Kurt-Sukur E. D. , ŞİMŞEK KİPER P. Ö. , ÜTİNE G. E. , Boduroglu K., Alanay Y.

AMERICAN JOURNAL OF MEDICAL GENETICS PART A, cilt.167, ss.2065-2074, 2015 (SCI İndekslerine Giren Dergi)

  • Cilt numarası: 167 Konu: 9
  • Basım Tarihi: 2015
  • Doi Numarası: 10.1002/ajmg.a.37122
  • Sayfa Sayısı: ss.2065-2074


This study shares data on 417 patients with genetic disorders of skeleton including 10 fetal autopsies encountered in a 5-year period at a tertiary university hospital in Ankara, Turkey. We included patients with osteochondrodysplasias, excluding over-growth syndromes, dysostoses, and craniofacial syndromes. When grouped according to the "International Skeletal Dysplasia Society 2010 classification" the most frequent group is "FGFR3 group" (achondroplasia). "Decreased bone density group" takes the second place, consistent with the literature. We also demonstrated, a relatively higher frequency of recessively inherited skeletal dysplasias when the diagnosis is an entity other than achondroplasia or osteogenesis imperfecta.

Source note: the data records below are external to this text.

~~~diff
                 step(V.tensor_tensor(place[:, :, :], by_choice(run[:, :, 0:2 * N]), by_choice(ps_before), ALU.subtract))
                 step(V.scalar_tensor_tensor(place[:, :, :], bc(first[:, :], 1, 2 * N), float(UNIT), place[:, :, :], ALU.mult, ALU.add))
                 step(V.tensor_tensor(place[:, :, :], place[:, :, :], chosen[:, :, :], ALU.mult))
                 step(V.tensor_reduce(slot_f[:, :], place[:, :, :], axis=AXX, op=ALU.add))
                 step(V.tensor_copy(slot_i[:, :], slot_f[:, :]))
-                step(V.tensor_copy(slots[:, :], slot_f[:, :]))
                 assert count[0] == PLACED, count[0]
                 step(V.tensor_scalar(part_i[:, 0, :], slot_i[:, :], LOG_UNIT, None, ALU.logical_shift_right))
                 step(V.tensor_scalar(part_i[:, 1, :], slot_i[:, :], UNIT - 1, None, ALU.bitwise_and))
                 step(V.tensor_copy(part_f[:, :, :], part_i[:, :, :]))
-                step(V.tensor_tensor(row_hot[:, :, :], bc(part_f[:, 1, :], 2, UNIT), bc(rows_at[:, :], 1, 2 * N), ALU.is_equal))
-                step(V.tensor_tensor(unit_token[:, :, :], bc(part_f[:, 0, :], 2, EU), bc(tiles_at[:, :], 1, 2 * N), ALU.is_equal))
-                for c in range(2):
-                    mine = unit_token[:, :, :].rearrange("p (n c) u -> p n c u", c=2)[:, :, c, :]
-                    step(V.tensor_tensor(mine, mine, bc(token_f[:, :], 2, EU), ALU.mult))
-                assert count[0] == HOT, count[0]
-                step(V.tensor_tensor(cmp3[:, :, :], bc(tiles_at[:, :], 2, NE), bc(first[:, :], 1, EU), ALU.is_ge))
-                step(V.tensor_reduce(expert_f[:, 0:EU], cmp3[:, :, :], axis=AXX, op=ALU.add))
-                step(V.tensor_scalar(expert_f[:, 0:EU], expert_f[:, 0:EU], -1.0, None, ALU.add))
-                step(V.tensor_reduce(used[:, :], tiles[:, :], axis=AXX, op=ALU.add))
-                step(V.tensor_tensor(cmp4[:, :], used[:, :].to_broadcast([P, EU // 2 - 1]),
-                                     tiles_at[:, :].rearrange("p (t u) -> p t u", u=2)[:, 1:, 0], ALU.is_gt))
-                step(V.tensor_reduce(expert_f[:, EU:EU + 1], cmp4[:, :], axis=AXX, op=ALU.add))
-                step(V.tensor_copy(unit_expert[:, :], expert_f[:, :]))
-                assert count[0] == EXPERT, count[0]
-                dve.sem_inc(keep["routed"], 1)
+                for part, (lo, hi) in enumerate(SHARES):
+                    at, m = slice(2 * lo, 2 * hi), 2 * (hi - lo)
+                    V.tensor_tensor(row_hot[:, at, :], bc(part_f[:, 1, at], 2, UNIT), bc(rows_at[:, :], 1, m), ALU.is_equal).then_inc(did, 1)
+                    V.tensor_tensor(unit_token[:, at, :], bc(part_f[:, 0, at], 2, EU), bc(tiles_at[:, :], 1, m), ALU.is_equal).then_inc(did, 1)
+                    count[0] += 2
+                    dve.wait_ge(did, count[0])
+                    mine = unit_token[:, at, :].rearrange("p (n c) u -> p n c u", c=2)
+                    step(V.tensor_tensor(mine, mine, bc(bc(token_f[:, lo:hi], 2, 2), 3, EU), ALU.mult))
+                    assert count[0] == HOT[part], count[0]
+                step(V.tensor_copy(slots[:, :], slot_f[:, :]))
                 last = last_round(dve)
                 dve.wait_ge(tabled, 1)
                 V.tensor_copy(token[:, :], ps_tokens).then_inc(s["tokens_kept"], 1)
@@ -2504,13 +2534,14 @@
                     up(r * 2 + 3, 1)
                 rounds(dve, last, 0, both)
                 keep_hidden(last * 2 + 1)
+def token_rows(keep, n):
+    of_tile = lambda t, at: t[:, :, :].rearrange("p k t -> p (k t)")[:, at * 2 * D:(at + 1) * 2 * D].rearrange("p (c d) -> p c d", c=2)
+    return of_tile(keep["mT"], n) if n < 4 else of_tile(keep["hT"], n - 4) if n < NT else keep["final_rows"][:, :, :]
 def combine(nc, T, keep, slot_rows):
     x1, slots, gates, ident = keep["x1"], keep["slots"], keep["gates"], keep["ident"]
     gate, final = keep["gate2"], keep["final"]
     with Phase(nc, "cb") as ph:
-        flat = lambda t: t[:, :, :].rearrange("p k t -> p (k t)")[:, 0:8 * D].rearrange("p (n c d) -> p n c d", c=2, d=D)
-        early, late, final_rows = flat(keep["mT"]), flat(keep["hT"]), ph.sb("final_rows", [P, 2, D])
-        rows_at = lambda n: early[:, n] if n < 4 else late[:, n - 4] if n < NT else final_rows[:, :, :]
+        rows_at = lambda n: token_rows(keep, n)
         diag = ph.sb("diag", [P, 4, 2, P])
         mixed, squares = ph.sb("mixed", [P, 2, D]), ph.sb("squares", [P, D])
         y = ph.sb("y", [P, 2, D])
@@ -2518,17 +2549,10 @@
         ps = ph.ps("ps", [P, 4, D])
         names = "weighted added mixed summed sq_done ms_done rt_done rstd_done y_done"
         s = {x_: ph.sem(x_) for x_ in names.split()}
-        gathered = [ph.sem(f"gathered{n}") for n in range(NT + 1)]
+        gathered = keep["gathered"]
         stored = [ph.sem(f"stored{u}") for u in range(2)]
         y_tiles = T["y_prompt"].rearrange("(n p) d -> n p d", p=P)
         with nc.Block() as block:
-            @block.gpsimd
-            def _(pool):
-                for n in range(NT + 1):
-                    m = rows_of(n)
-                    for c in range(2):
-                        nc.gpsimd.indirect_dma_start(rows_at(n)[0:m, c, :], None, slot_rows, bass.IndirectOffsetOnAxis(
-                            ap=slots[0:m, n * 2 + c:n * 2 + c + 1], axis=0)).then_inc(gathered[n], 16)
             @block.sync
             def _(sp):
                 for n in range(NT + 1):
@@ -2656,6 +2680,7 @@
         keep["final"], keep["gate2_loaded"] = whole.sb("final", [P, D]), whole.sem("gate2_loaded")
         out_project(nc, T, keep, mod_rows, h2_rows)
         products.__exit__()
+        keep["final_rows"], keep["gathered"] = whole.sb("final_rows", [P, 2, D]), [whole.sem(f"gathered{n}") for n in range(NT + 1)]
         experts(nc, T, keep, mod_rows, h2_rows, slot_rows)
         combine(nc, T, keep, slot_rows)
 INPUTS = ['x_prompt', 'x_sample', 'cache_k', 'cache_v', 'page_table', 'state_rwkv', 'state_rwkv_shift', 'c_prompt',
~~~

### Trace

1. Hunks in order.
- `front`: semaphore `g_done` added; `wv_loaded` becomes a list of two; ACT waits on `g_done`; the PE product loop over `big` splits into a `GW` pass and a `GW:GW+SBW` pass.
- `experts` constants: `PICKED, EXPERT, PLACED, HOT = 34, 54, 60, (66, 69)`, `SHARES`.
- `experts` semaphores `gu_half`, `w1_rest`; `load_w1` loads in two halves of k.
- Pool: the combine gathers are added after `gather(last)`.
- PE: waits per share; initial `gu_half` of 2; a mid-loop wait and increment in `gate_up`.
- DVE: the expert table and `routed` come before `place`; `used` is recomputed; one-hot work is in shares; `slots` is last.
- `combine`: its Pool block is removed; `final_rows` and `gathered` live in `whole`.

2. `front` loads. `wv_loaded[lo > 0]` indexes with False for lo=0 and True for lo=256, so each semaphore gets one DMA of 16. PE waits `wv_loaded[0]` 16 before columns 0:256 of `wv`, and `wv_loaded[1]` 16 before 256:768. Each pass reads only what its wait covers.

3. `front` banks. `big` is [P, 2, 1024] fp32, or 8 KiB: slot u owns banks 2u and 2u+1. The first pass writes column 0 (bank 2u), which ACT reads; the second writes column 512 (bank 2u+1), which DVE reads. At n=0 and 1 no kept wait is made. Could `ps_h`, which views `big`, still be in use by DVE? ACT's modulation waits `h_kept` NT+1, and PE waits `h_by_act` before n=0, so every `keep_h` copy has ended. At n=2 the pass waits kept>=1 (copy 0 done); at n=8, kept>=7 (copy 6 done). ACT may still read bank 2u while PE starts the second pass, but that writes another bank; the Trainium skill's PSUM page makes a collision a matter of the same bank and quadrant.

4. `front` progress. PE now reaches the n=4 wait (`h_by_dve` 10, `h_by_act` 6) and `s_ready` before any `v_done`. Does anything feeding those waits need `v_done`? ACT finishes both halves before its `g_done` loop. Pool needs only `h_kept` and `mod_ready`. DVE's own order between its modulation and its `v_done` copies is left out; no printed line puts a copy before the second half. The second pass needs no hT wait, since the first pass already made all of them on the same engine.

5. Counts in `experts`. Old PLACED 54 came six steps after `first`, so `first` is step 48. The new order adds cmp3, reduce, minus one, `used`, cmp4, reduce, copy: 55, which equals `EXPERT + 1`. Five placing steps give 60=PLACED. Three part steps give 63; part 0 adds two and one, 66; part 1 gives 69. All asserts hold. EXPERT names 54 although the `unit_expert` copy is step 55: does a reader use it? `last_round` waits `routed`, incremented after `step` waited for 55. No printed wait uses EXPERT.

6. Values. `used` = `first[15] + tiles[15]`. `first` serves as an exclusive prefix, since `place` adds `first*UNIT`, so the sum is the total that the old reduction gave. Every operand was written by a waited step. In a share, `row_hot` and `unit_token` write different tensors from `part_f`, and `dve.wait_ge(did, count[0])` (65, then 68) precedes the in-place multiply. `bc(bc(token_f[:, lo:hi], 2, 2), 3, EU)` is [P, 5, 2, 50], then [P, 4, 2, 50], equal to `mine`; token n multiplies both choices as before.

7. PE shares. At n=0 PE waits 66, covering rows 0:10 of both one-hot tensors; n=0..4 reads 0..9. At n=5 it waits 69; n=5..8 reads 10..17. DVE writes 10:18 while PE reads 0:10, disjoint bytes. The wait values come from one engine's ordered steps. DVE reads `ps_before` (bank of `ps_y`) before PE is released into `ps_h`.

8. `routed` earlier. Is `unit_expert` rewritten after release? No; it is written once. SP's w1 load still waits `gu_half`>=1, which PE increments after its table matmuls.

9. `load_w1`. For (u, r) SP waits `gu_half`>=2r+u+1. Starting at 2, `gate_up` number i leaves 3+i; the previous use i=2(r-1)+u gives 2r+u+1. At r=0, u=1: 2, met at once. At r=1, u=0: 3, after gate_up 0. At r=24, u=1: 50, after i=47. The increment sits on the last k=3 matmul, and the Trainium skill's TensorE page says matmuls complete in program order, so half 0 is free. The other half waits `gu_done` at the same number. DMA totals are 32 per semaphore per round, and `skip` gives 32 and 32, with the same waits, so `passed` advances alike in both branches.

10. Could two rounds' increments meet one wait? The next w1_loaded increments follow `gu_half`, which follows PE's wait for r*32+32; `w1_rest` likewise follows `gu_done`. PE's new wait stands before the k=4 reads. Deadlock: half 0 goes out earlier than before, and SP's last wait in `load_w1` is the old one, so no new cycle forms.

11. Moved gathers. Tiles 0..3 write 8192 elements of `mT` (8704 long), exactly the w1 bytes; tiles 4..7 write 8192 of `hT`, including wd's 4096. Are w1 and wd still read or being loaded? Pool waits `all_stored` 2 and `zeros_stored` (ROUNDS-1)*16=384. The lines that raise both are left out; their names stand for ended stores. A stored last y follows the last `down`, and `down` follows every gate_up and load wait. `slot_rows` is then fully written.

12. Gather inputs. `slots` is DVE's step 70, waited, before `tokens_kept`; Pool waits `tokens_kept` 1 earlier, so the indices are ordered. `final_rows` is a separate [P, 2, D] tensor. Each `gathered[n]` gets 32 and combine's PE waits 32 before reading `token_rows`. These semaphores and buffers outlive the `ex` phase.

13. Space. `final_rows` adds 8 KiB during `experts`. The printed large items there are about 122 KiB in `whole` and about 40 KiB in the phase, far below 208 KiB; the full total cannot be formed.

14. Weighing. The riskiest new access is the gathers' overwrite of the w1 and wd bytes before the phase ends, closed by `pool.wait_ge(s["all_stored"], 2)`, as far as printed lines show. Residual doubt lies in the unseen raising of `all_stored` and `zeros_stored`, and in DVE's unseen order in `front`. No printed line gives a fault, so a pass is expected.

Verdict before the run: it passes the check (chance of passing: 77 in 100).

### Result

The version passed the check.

The literature on the incidence of genetic disorders of skeleton from the Middle East and Eastern Mediterranean is limited to fetal and neonatal autopsies or birth prevelance reports. The higher rate of consanguineous marriages which increases the frequency of autosomal recessive entities makes it difficult to apply data from other parts of the world. Total consanguinity rate among parents in our study was 53% and there were regional differences. The highest (79%) was among parents from Southeast Anatolia. This study is the first broad retrospective analysis of genetic disorders of skeleton from our region. We aim to provide a descriptive source for future studies and discuss our findings in comparison to reports from other parts of the world. (C) 2015 Wiley Periodicals, Inc.